The first car wreck I covered as a reporter was a doozy. It was out on a Danville back road and the carnage was shocking.

The car itself was almost unrecognizable as a means of motorized conveyance. The entire frame was twisted as though a giant hand had plucked it up into the sky and given it a petulant squeeze before dropping it back onto the pavement. The roof was peeled back like the skin of an orange and the car’s fluids had bled out everywhere.

Contents of the car were strewn all over the place, a scattered inventory of an ordinary life suddenly flung into disarray. A date book sat in the middle of the road, its pages flapping in the wind. A neatly rolled tent had come to rest on the dirt shoulder where it lay surrounded by a small army of dented canned goods.

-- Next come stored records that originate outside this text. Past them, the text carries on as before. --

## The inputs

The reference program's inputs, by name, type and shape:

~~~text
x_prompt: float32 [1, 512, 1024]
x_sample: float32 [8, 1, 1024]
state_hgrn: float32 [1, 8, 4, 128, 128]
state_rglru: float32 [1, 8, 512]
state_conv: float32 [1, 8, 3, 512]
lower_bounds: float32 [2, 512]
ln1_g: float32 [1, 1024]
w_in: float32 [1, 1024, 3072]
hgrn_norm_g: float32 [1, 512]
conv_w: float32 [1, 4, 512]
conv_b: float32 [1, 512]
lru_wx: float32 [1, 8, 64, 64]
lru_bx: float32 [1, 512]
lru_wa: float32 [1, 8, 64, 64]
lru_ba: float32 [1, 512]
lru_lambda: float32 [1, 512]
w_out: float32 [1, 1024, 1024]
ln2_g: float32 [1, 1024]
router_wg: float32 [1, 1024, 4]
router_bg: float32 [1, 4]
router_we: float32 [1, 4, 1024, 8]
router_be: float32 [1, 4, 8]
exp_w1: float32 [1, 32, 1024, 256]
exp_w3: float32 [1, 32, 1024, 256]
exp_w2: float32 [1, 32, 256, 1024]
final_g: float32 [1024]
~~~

A folding lawn chair made it all the way to a field where it shared company with a backpack, an aluminum baseball bat with glove attached, a badly cracked acoustic guitar and a few fizzing cans of Mug root beer.

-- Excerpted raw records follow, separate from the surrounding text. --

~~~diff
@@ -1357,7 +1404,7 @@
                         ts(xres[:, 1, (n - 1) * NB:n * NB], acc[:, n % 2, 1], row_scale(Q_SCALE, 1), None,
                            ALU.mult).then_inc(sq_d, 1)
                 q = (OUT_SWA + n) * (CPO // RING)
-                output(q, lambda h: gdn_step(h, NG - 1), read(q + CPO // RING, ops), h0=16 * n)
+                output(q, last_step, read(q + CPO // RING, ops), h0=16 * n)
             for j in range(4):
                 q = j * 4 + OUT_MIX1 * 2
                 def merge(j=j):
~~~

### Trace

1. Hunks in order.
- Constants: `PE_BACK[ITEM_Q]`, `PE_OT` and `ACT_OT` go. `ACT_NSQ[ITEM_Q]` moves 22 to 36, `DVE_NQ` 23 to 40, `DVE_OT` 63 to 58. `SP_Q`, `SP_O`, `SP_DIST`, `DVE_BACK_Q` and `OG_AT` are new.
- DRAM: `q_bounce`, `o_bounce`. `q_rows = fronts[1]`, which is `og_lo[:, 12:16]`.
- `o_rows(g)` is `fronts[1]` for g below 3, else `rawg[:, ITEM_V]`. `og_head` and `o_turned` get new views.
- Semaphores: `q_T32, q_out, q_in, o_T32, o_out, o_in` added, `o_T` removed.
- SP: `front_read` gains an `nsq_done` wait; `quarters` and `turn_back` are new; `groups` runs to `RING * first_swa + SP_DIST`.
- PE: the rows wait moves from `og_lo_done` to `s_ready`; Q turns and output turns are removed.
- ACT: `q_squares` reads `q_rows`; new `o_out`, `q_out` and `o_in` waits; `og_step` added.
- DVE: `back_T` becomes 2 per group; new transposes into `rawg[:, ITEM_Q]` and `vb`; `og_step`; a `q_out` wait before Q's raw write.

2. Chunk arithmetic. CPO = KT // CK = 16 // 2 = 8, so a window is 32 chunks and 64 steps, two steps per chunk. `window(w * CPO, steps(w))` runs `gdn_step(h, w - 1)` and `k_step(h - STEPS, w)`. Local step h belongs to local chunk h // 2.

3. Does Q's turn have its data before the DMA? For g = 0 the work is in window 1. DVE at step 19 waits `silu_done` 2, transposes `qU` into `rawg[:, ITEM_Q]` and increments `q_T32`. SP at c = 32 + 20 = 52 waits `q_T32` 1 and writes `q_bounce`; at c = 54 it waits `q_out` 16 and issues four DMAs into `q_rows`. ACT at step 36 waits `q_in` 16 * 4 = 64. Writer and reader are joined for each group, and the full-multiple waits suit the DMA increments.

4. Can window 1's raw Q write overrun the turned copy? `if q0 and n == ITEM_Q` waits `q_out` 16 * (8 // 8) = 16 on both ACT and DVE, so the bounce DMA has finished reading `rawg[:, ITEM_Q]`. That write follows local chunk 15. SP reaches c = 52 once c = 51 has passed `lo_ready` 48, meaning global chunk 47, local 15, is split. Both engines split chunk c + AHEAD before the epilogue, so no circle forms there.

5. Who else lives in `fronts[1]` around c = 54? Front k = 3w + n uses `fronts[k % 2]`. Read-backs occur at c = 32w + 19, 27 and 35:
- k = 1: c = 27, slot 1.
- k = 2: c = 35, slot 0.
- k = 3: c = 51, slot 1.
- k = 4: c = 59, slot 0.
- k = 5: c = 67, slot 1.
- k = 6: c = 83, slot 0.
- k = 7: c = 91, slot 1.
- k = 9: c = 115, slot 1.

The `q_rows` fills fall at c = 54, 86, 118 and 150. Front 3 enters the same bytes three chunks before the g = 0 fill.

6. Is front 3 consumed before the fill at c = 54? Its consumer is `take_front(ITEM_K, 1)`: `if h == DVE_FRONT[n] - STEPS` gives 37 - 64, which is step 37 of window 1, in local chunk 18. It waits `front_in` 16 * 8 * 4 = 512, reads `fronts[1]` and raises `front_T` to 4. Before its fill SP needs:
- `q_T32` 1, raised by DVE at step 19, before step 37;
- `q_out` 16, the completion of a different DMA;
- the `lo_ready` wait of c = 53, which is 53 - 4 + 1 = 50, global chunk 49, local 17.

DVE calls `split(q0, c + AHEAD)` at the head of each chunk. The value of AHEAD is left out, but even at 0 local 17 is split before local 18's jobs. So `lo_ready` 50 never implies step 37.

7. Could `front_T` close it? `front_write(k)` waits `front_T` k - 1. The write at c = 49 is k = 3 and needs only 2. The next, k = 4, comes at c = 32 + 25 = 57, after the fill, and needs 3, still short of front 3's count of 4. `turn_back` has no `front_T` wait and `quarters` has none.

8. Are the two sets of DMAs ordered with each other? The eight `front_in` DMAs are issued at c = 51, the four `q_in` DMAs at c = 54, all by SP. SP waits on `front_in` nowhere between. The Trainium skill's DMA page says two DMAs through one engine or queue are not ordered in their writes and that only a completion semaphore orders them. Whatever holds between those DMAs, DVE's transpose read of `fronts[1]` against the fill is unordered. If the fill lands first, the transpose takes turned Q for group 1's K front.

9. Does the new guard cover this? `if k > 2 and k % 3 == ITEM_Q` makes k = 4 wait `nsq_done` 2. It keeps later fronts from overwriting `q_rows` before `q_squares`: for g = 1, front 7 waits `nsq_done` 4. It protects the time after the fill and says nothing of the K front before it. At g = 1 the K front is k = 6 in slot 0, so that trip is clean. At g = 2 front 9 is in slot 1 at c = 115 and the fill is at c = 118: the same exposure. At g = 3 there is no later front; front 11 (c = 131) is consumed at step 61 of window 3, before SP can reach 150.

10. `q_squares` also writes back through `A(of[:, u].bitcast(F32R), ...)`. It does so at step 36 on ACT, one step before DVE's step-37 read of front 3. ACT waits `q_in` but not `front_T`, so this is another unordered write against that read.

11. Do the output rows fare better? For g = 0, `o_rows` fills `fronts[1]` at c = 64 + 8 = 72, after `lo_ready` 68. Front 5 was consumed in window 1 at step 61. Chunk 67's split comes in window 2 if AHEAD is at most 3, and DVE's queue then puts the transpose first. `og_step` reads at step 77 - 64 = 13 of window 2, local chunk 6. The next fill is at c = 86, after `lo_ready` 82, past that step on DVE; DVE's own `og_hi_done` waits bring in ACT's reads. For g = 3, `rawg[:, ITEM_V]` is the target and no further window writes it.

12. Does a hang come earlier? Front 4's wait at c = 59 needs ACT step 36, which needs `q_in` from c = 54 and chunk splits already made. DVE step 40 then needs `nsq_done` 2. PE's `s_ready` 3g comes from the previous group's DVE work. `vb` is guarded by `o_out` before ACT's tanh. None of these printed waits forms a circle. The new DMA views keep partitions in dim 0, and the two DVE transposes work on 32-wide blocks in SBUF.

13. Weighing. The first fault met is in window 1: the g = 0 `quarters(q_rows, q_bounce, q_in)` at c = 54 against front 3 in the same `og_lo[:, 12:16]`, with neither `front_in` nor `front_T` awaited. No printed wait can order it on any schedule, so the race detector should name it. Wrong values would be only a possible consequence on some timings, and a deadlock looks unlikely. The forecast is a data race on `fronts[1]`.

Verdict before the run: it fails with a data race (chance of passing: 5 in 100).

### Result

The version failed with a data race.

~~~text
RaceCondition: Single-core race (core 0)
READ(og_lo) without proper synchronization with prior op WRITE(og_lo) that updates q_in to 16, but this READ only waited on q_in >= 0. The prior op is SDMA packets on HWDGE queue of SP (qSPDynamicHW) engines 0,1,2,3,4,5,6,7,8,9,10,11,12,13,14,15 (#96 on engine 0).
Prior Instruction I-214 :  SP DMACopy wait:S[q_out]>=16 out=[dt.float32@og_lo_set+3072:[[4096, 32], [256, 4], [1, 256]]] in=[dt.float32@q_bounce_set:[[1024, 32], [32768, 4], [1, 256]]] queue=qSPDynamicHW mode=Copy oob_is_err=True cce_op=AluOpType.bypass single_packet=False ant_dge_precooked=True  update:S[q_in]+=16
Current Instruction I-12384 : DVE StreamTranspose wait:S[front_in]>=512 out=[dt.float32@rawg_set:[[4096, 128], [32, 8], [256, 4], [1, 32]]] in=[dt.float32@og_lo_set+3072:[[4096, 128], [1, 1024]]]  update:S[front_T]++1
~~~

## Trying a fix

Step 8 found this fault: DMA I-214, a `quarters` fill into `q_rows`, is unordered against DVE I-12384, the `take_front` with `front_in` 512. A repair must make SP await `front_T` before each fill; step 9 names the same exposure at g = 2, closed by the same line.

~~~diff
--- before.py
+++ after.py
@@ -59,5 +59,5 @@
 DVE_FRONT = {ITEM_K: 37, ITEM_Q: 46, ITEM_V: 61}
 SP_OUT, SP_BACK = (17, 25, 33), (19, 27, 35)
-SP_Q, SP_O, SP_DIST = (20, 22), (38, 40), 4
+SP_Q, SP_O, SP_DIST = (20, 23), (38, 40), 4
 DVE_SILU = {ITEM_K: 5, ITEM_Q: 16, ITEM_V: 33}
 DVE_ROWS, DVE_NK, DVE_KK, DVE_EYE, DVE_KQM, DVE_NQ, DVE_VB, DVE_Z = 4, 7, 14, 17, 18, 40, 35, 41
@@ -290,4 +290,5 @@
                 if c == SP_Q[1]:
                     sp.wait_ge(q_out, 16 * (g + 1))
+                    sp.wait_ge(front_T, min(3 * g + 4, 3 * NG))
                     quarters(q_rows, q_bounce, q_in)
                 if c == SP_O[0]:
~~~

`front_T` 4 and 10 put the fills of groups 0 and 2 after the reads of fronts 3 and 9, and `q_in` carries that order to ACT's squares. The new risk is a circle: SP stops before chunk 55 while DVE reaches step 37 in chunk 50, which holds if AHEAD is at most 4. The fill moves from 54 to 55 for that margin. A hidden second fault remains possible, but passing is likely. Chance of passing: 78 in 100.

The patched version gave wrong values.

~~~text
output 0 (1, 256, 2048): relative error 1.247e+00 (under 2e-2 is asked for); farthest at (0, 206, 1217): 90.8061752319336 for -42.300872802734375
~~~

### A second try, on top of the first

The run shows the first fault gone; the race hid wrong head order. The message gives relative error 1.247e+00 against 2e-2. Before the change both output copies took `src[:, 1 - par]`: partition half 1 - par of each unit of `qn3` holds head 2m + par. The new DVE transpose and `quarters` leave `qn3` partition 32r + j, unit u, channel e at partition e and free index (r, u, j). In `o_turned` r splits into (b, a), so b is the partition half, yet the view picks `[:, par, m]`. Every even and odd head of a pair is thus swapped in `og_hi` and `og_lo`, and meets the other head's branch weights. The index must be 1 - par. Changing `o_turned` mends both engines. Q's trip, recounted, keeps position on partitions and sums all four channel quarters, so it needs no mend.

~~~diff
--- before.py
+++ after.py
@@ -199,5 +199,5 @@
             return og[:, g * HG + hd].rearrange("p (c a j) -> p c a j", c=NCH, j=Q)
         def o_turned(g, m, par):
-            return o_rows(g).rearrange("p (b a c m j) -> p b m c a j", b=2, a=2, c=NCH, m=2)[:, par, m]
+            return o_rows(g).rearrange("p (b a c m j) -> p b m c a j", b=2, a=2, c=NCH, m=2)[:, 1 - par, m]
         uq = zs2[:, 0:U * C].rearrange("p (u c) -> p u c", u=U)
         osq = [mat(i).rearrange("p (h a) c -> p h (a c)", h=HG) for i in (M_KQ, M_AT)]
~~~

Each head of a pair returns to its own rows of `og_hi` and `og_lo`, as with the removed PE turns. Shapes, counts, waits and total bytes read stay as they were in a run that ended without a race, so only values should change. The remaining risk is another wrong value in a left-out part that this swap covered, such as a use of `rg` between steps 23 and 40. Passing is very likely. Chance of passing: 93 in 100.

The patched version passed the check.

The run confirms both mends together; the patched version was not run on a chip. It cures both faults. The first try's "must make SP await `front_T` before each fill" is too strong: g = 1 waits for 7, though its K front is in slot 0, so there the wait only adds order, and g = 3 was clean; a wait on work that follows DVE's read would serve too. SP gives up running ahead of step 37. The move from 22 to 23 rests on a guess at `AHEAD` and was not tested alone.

Sad, all of it. I walked up to a police officer who stood near the wreckage jotting notes. How many were dead, I asked him. One? Two? More?

“What are you talking about?” he said. “The lone occupant is over there talking to the tow truck driver.”

Alive and well, the driver was, with not so much as a fat lip suffered in the ugly wreck. His biggest concern, as far as I could see, was getting to work on time and getting another can of sweet root beer.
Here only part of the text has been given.